The day seemed one hundred years long, but at last all the mourners left. Yael went outside again and stood with her arms wrapped around her father’s waist as he said good-bye to Zaki’s family, who were the last ones to leave.
“I’m so sorry, my friend,” Iddo said, resting his hand on Abba’s shoulder. “I understand your grief. But soon you’ll leave all these sorrows and memories behind when we go home to Jerusalem.”
“Why should I go there?” Abba asked. Yael heard the bitterness in his voice and knew he shared her anger. “I don’t believe any of that stuff. Religion didn’t do my wife any good.”
“You mean those spells and Babylonian superstitions? That isn’t true religion, Mattaniah.”
“What’s the difference? Aren’t they all just myths and tales? The Red Sea parting? Miracles? Bah! Why would God take my wife? My child’s mother?”
“I don’t know, Mattaniah. I’m sorry. There’s no easy answer, so I won’t insult you by offering one.”
Yael slid out of her father’s arms. How could anyone expect them to leave their home? Mama was buried here in Babylon. They couldn’t leave her here all alone. Yael hurried across the courtyard and ran out through her gate, not sure where she was going. She heard Zaki calling behind her, “Yael, wait! Where are you going?”
She ignored him and kept running, but he quickly caught up with her. “Stop following me!” she said, shoving him with her elbow. When he stayed right beside her, she halted suddenly, turning on him. “What do you want, Zechariah?”
“I want to come with you.”
“Why?”
“So you won’t be all alone.”
“But I want to be alone. I don’t want to talk to you or anyone else.”
“That’s fine,” he said with a shrug. “We don’t have to talk.”

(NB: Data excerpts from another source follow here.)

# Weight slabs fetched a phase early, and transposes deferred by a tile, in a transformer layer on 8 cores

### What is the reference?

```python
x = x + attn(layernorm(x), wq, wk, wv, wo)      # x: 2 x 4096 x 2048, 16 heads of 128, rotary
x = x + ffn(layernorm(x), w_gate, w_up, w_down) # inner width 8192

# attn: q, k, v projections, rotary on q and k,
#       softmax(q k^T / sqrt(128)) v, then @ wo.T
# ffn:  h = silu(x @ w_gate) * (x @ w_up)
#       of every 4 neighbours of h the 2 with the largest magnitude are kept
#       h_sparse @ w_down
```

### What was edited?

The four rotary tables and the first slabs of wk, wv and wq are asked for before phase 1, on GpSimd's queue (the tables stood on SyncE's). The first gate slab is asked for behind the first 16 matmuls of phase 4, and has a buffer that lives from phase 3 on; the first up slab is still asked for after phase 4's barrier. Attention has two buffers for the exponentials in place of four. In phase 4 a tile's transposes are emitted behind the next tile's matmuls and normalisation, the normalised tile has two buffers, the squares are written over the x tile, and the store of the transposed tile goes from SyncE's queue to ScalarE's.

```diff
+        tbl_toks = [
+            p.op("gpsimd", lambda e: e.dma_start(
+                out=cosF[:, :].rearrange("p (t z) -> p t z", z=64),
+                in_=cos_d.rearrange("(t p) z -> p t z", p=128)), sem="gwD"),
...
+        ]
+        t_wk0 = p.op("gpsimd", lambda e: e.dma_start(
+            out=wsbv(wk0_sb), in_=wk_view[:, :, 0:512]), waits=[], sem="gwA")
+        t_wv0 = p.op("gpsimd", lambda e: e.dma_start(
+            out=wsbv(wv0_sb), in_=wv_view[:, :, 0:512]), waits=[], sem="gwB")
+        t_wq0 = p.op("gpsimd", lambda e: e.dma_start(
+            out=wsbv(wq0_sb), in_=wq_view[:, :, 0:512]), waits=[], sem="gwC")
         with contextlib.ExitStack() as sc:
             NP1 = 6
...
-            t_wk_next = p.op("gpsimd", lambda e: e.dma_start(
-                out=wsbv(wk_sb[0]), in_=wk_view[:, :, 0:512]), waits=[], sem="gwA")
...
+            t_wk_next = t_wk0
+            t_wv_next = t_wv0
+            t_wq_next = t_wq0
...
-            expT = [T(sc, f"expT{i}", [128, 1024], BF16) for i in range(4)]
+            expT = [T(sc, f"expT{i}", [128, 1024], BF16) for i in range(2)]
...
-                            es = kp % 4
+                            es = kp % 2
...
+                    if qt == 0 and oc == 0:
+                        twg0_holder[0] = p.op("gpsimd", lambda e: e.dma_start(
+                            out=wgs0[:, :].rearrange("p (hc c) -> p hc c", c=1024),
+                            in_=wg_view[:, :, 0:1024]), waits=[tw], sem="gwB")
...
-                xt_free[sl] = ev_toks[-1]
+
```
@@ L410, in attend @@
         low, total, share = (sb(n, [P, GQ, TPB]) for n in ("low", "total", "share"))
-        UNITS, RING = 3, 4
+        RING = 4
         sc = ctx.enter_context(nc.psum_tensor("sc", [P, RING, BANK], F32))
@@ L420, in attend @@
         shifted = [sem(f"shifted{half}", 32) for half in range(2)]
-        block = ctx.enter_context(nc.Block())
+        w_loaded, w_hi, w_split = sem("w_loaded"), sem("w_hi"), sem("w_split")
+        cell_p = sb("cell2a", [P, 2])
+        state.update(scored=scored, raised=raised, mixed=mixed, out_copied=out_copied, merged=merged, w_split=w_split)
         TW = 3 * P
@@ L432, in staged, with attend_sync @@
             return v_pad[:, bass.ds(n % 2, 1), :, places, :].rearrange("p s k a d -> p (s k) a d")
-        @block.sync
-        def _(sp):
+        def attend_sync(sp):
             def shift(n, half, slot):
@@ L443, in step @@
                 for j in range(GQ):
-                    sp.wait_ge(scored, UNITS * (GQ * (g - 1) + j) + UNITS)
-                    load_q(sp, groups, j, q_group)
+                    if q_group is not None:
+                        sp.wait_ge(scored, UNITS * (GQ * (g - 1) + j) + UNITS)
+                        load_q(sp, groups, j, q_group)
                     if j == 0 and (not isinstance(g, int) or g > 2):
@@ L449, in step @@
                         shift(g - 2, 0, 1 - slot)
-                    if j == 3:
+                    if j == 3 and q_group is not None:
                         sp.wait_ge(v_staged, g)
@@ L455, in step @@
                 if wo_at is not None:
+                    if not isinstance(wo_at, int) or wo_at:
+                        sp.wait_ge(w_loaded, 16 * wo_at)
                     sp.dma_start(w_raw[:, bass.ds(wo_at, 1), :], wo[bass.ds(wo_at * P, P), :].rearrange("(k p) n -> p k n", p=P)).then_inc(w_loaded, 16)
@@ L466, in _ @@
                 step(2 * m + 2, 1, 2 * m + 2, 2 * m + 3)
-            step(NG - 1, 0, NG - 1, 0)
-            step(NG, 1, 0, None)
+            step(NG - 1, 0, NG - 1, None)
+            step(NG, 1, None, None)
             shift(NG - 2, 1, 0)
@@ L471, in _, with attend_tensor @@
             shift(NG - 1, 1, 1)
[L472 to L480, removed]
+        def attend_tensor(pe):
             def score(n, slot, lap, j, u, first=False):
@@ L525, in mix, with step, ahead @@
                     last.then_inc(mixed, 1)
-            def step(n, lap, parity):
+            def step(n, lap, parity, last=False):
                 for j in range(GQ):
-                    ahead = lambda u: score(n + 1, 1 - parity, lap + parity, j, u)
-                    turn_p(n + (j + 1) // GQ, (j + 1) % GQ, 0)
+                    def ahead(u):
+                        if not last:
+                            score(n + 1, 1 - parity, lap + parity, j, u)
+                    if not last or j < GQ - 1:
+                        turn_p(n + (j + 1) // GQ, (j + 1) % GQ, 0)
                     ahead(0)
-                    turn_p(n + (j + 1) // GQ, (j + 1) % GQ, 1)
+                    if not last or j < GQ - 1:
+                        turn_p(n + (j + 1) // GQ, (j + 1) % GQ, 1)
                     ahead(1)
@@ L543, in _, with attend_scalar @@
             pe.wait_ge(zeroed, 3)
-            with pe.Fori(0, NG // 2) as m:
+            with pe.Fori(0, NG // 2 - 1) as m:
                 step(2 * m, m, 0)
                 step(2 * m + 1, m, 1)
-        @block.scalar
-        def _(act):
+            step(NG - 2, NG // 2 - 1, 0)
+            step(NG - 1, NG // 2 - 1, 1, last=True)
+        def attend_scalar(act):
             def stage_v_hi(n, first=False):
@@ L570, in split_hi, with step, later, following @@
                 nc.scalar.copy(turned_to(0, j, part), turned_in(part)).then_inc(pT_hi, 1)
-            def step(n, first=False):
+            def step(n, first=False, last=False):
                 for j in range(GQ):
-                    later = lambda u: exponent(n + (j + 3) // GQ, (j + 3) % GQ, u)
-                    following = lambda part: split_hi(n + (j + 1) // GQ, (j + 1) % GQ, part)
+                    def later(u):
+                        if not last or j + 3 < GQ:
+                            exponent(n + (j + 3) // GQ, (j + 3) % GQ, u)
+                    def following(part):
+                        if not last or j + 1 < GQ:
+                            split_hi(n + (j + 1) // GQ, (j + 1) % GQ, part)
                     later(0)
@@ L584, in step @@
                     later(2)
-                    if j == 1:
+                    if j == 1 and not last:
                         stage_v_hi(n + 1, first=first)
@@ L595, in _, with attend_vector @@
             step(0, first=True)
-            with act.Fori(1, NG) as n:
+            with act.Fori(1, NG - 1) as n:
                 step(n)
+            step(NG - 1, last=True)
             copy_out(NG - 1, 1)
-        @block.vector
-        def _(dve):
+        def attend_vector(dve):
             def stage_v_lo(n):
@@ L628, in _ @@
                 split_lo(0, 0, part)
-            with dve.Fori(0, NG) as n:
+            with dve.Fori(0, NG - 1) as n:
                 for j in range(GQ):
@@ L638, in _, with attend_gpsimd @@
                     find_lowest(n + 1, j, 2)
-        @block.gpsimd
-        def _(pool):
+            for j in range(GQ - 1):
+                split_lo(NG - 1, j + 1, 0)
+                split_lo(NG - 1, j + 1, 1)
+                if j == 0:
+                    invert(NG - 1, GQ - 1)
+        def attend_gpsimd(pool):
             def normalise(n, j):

He kept pace with her as they started walking again, heading toward the canal. Yael didn’t say so out loud, but the farther they walked, the more relieved she was that Zechariah had come along. She would have been afraid by herself, especially when she saw a gang of Babylonian boys fish
ing along the canal. Zaki steered her to a clump of palm trees and scrub bushes farther upstream, and they sat down together in the shade. Birds wheeled overhead, calling to each other as barges and single-mast vessels floated down the canal. How could the world keep going the same as before, as if nothing had happened? It didn’t seem fair.
“What happens to people after they die?” Yael asked after a while.
“The Torah says their body stays here in the ground but their spirit keeps on living in a different place.”
“Where? Where does it go?”
“No one knows for sure. The Torah doesn’t tell us about the afterlife because we’re supposed to pay attention to how we live now, so that we’ll be ready for eternal life.”
“Do you believe that? About our spirits not dying?”
“My grandfather explained it this way: the Holy One told Adam and Eve that if they ate from the forbidden tree they would die. Well, they ate anyway, but they didn’t drop dead as if the fruit was poison. They kept on living but in a different place, not in Gan Eden. This teaches us that death isn’t the end. Our spirit keeps on living, but in a different place.”
“So I’ll see Mama again?”
He nodded. “And she won’t be sick anymore.”
Yael began to cry, and Zechariah wrapped his arms around her, letting her lean on him. They sat side by side for a long time until the warm sunshine and gently lapping water made Yael feel sleepy. She stood, leaning on her friend’s shoulder as she struggled to her feet. “Let’s go home,” she said.
They were nearly there when Parthia suddenly stepped out of the shadows and into Yael’s path. “I’m so sorry about your mother, little one. She was a very brave woman.”
“You were wrong!” Yael lunged at her, fists tightened as she tried to strike her. “You said Mama would get better, and she didn’t!”